Posted: March 5, 2018 3:25 p.m.
Updated: March 6, 2018 1:00 a.m.
Photo by Glenn Inabinet/

An old bridge abutment from the bridge built around 1827-1828, just west of Camden near present day I-20.

In 1841, Thomas Whitaker was president and William Lang was treasurer of the Bridge Company. From 1863-70, John M. Desaussure was president and Colin McCrae treasurer of the company.

If the complete Camden Bridge Company toll records and account books were extant, just think of the amount of detail they would add to local as were as regional history. They likely would add historical facts well beyond our region.

The bridge was initially constructed in 1827-28 on the design of a Connecticut Yankee, Ithiel Town. His design had been used to build a bridge over the Yadkin River near Salisbury, N.C. Camden citizens had seen and used that bridge several years before the Camden Bridge was constructed.

The bridge was located just west of town and the road from it led directly into town just north of the Quaker Cemetery. It was located in sight of present day I-20. The Bridge Company employed Colonel William Nixon to construct their bridge.

When constructing the bridge Nixon had to consider several factors, one being local traffic on the Wateree River. The Camden Boatyard was just north of the bridge site and in one day in 1828, 33 boats arrived there. The bridge would have to accommodate the passage of steamboats and other boats underneath it.

The Wateree River was subject to flooding. This meant the bridge had to be elevated above high water or the flood stage of the River. This also meant the approach and exit to the bridge on each side of it had to be elevated above the river swamp.

This was done by building large high piers to support the road leading to the bridge over the river itself. Pictured below is one of these piers on the western side of the river swamp today. Based on the pickup truck beside it, it appears to be about 20 feet tall.

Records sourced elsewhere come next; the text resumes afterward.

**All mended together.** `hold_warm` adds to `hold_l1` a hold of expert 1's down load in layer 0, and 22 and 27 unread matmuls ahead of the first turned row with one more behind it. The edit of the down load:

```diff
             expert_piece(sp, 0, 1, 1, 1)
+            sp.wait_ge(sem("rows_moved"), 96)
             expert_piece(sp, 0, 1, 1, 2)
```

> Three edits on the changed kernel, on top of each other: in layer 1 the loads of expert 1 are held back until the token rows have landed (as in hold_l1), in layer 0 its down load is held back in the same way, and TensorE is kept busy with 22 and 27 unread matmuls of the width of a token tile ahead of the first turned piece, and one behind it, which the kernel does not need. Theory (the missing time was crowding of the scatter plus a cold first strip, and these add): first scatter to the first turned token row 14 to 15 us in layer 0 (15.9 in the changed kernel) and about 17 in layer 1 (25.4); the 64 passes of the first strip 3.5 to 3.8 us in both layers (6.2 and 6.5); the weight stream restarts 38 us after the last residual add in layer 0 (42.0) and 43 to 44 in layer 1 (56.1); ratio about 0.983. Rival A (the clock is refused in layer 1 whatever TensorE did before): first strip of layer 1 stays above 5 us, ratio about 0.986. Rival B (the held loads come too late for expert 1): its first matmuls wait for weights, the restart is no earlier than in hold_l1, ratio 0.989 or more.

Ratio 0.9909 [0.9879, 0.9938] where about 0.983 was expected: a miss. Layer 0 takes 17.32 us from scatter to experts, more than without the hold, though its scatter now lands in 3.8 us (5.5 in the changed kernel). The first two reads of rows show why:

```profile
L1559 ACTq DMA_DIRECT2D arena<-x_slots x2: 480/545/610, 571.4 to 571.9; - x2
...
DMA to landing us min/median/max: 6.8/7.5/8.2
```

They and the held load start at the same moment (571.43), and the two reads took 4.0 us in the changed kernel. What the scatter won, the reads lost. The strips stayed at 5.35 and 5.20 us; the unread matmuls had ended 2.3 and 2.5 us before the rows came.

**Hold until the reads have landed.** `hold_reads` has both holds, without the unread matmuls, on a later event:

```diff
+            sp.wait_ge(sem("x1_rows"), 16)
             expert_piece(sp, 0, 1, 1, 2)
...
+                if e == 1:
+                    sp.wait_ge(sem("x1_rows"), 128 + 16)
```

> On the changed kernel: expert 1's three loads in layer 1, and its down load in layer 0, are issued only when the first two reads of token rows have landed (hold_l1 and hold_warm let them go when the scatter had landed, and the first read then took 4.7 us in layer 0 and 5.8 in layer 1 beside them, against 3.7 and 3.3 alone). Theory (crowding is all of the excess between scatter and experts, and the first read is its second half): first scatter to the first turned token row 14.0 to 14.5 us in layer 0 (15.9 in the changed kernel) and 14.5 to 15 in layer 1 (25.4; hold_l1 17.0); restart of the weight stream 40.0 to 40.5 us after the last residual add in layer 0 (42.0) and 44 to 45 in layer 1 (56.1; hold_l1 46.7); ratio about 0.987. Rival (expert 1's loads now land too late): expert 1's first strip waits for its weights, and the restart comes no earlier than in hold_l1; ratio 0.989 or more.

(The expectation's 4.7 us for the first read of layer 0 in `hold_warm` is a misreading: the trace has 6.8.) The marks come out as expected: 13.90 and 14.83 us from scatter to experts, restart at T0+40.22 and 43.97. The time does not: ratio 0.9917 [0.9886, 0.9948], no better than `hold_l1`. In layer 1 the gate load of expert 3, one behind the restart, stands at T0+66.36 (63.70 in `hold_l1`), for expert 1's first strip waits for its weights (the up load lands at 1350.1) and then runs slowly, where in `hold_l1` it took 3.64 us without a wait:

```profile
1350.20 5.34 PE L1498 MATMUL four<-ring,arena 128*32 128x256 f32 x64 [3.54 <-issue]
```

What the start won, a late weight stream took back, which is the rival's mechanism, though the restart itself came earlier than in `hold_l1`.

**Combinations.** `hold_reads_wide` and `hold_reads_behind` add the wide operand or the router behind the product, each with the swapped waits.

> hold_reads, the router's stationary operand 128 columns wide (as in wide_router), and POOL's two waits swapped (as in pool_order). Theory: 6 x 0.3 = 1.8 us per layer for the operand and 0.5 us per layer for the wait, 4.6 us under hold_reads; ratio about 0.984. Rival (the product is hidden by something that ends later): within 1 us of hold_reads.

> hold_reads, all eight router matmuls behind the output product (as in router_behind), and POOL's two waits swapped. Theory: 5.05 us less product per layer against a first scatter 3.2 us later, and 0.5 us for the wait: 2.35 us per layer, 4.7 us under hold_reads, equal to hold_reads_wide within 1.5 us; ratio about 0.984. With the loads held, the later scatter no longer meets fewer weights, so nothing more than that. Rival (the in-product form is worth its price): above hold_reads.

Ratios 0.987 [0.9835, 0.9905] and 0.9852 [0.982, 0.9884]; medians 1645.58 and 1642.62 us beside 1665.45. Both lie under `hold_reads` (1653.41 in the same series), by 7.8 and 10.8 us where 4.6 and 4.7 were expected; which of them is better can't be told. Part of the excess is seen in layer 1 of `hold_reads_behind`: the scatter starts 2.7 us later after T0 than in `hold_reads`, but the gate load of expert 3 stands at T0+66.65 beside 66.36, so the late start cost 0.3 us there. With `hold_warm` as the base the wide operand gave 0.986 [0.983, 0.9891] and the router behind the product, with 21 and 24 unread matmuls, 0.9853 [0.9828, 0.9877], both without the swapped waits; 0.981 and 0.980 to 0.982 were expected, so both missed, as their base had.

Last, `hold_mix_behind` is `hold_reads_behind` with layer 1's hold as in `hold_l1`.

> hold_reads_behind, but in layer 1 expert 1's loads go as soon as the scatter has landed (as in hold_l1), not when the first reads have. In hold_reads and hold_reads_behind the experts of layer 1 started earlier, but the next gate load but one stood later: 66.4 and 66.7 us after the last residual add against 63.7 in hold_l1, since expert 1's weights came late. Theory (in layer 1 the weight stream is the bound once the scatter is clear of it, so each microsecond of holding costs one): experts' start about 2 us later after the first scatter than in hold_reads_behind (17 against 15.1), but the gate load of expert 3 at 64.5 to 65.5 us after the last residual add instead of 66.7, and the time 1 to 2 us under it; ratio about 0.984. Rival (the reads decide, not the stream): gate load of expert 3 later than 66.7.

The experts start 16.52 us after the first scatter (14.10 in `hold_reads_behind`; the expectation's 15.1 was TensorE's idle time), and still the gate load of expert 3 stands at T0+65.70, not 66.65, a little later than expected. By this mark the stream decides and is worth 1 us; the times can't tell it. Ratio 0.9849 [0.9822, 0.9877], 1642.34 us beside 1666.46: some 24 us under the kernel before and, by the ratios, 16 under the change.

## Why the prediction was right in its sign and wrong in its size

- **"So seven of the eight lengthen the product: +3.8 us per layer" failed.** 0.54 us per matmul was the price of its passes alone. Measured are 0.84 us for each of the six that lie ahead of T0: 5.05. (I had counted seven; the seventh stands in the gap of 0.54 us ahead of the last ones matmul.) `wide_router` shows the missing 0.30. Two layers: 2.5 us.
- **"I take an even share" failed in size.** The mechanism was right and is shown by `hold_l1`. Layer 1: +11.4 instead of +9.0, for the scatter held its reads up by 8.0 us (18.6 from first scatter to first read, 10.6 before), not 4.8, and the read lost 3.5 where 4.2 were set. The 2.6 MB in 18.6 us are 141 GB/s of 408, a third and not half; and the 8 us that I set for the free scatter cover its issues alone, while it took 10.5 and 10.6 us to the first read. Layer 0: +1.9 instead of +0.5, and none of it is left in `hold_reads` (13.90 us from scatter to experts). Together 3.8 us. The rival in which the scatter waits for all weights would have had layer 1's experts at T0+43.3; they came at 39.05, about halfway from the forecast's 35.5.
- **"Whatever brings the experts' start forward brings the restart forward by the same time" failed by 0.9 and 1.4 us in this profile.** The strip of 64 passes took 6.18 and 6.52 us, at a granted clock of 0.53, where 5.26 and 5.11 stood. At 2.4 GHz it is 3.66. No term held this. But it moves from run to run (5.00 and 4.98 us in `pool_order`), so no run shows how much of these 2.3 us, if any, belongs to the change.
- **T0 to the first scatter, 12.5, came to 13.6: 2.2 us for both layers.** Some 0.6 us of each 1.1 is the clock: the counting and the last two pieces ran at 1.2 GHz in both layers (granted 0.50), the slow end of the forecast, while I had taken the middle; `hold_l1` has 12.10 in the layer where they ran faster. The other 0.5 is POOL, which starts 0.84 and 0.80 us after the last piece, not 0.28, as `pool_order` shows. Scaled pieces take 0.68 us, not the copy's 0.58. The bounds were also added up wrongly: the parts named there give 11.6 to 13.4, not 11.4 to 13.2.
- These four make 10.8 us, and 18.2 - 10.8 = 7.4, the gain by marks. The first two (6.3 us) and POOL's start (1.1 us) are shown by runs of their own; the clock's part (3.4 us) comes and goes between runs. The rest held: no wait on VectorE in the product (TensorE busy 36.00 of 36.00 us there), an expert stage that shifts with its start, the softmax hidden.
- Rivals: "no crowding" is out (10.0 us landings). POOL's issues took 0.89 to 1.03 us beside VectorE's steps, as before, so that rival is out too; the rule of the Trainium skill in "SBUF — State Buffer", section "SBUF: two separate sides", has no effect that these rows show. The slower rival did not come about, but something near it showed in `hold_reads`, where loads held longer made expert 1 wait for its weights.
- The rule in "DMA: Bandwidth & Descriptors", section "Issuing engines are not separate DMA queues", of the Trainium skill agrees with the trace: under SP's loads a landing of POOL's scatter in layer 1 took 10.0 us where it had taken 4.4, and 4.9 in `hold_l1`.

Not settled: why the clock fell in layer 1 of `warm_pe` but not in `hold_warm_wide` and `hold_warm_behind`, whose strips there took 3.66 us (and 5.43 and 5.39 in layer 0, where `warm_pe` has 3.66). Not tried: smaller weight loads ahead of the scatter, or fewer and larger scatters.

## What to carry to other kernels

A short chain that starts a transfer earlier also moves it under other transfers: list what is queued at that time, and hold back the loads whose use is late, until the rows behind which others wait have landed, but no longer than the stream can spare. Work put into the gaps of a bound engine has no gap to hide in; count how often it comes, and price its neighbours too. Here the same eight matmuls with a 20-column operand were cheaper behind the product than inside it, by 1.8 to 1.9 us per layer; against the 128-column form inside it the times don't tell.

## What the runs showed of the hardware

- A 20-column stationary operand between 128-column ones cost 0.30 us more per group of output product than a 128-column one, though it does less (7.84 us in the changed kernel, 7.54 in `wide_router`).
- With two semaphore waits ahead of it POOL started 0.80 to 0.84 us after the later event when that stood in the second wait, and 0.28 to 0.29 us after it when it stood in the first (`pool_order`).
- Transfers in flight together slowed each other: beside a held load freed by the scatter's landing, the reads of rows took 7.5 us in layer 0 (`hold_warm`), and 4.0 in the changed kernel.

The bridge itself was covered on the sides and top to protect it from the elements and to increase its strength. The covering on the sides prevented horses and mules from seeing they were elevated in the air, a sight which might make them become “skittish” about crossing the bridge. A covered bridge presented more of a barn like entrance to animals, an entrance familiar to them.

This wooden bridge was used for about 50 years, although it had to be rebuilt after being burned during the Civil War and repaired often due to flood damage. Eventually it was replaced by another bridge about a mile to the north.